Охранка Каминского и немецкие жандармы по списку провокатора Кытчина рыскали в поисках участников совещания 27 октября, на котором был принят план «Переход». Ивана Стефановского и Михаила Семенцова схватили на пути у деревни Быхово, куда они ехали на подводе для встречи с партизанскими «маяками». Семен Егоров был арестован и обезоружен у кирпичного завода близ села Лопандина. Павел Фандющенков и Константин Никишин отстреливались до последнего патрона, но были блокированы группой гитлеровцев и полицаев бывшего махновского бандита Процюка. Их жестоко избили, связали и бросили в кузов. Не удалось скрыться и бежать к партизанам и Степану Арсенову, — его два дня подстерегала засада. Уже будучи схваченным, он успел сказать сестре: «Мы с Павлушей поклялись друг другу вместе бороться до победы или с честью отдать жизнь за правое дело. Пусть враги знают, как умирают коммунисты и комсомольцы. Я буду с Незымаевым рядом до конца. Прощайте!»

Степана Драгунова выволокли из дома родственников. В тот день, опасаясь, что фашисты захватят заложниками его жену Шуру и дочку Альбину, он сам вышел из убежища. На уговоры родных скрыться — ответил отказом. Попрощавшись с женой и пятилетней дочуркой, Драгунов с гордо поднятой головой вышел навстречу полицейским.

Сразу после ухода из дома Павла Гавриловича Анна Борисова побежала в управу. В пути встретила знакомого писаря полиции.

— Куда торопишься, сестрица? — спросил он.

— За доктором Незымаевым. Его ждут в больнице.

— Напрасно идешь, его увезли на «черном вороне» в Локоть.

Ошеломленная известием, медсестра вернулась на Привокзальную улицу. Вместе с родителями Павла они стали рвать и сжигать в печи разные бумаги врача. Поспешно выбросили в туалет запасные части к радиоприемнику. С обыском могли нагрянуть каждую минуту. Уничтожив улики, Анна побежала в больницу, чтобы успеть предупредить об аресте Енюкова. Опытный подпольщик, предчувствуя недоброе и заметив, как Анна Борисова подает ему знаки из окна больницы, понял, что надо немедленно уходить. У калитки он лицом к лицу столкнулся с агентами полиции.

— Где найти здешнего завхоза? — спросил один из них, не зная в лицо Енюкова.

— Завхоз дома, находится дома, — не раздумывая, ответил Александр Ильич и, не оглядываясь, пошел прочь.
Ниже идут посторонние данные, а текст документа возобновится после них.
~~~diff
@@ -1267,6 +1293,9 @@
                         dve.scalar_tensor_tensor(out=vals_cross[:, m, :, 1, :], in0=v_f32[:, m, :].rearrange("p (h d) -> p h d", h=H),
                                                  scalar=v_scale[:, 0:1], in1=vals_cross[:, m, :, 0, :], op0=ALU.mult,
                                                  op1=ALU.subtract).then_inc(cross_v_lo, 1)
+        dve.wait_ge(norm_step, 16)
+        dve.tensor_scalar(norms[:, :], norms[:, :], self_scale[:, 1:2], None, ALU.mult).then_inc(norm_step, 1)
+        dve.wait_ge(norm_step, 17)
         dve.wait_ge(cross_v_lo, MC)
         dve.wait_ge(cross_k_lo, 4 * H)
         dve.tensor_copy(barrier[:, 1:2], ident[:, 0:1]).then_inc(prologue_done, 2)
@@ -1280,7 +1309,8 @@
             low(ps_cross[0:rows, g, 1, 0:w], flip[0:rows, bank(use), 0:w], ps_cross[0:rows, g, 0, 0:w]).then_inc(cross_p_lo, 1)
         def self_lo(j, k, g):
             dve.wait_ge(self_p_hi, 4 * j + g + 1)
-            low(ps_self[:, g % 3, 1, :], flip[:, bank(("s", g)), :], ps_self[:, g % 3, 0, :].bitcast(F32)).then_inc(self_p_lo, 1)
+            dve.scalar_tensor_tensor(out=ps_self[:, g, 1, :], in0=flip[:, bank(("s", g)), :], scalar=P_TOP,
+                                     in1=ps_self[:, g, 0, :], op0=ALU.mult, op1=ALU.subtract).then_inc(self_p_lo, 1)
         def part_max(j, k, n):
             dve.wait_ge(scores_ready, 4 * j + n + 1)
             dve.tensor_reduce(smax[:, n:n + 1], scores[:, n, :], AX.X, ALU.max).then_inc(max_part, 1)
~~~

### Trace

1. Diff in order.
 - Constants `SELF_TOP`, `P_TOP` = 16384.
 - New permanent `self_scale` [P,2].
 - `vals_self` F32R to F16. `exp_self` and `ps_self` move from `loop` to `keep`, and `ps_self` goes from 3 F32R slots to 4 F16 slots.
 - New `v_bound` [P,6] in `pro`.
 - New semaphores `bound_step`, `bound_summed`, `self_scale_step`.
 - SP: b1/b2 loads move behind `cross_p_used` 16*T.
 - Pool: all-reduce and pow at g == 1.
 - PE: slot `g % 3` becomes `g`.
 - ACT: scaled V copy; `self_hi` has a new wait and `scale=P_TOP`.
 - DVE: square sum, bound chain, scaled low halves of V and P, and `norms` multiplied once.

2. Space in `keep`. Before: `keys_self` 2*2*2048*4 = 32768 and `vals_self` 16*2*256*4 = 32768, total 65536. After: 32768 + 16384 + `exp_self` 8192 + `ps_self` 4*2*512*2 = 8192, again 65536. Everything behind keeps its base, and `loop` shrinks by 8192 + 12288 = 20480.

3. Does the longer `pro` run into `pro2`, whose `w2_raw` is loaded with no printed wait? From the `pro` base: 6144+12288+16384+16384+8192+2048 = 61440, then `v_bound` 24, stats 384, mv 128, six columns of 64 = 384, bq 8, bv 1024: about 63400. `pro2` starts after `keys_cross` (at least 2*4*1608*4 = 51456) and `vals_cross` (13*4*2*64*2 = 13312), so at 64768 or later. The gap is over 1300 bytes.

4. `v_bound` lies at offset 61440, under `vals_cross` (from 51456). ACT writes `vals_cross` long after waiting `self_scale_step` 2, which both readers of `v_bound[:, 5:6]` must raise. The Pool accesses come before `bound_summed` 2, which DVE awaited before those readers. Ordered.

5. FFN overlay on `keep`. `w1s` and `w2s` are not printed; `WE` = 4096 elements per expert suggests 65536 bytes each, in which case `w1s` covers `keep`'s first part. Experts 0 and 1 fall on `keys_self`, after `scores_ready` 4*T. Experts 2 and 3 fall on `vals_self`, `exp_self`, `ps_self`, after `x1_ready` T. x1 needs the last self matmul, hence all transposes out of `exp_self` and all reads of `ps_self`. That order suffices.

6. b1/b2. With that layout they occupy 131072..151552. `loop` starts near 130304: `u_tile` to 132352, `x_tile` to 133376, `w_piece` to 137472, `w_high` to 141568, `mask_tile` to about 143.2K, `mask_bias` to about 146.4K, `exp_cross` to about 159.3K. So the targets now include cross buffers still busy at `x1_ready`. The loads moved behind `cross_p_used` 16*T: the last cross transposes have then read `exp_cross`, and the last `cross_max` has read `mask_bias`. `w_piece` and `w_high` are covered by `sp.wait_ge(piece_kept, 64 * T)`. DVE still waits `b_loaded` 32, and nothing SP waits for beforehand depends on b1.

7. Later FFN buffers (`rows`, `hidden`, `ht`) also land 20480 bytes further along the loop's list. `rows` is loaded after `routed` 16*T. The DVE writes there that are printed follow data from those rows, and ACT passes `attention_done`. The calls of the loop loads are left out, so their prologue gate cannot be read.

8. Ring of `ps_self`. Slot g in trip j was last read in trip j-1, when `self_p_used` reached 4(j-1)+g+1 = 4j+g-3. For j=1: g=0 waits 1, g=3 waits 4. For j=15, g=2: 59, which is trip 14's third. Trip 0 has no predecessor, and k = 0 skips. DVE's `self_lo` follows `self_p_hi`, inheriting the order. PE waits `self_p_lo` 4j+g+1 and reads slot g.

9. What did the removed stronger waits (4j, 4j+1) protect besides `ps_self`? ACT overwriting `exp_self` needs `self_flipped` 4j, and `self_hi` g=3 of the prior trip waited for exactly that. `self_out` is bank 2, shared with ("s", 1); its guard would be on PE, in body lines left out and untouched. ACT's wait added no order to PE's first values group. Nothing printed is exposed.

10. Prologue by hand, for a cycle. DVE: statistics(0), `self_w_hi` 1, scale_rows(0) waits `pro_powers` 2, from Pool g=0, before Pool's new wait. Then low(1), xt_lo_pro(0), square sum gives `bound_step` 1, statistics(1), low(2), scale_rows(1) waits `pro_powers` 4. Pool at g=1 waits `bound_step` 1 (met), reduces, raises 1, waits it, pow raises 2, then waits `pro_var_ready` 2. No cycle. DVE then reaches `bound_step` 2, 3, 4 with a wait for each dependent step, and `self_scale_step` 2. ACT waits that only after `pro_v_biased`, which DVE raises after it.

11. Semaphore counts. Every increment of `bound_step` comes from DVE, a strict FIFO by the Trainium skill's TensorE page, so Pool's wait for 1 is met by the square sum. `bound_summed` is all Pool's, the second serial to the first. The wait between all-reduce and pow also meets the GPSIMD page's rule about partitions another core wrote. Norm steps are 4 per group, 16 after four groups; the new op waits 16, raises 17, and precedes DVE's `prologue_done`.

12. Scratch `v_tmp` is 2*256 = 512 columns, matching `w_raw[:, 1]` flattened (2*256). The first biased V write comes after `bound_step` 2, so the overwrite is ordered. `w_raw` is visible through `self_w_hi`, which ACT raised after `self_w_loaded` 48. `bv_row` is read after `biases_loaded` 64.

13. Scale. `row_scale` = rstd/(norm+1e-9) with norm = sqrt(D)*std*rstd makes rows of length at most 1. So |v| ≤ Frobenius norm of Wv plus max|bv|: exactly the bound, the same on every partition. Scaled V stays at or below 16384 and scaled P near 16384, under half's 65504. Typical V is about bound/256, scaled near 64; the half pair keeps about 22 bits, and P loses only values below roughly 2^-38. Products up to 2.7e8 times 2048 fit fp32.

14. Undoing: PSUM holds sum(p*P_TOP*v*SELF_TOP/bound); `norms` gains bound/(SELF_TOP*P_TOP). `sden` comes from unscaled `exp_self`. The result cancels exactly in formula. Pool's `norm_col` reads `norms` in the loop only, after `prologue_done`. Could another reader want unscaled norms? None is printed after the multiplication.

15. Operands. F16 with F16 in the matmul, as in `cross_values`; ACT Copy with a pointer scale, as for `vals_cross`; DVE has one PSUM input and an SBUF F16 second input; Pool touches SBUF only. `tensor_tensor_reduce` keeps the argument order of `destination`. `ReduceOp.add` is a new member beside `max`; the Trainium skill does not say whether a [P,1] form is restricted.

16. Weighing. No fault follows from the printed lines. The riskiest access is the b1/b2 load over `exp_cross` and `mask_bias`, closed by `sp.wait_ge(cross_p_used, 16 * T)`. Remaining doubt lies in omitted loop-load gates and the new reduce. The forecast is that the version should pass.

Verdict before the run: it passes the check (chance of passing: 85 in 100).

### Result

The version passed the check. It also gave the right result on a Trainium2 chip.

Укрывшись временно у надежных людей в деревне Пигарево, Енюков перебрался в Бочарово, где вначале его приютили на доме родителей Петра Тикунова, а затем переправили на конспиративную квартиру Василия Карповича Савина. В тайнике под печью в избе кузнеца он прожил двадцать суток. Затем связные из леса сопроводили его в партизанский отряд имени Чкалова. Там он стал комиссаром особой разведгруппы и сражался до полного освобождения Брянщины. В семейном архиве Александра Ильича хранится характеристика, выданная командованием партизанской бригады, действовавшей в числе других соединений в южном массиве Брянских лесов. Вот ее текст:

«А. И. Енюков, рождения 1912 года, русский, член ВКП(б) с 1939 года, образование среднее. До оккупации работал заведующим Бежицким горфинотделом Орловской области. В период захвата Комаричского района был направлен в тыл к немцам, где организовал подпольную антифашистскую группу, которая вела работу по разложению тыла противника путем выпуска антифашистских листовок, диверсий и провоцирования оккупационных властей и местных руководящих фашистских управлений. В ноябре 1942 года подпольная организация была предана провокатором, а тов. Енюкову удалось бежать в партизанский отряд, с которым он был ранее связан по подпольной работе. Находясь в партизанском отряде имени Чкалова, тов. Енюков А. И. нес службу политрука разведгруппы, неоднократно проникал в качестве разведчика в глубокий тыл противника, доставлял ценные сведения, участвовал во всех боевых операциях отряда, а также выполнял особые задания 4-го отдела У НКВД Орловской области… За период пребывания в отряде тов. Енюков А. И. проявил себя мужественным и отважным партизаном в борьбе с немецко-фашистскими оккупантами.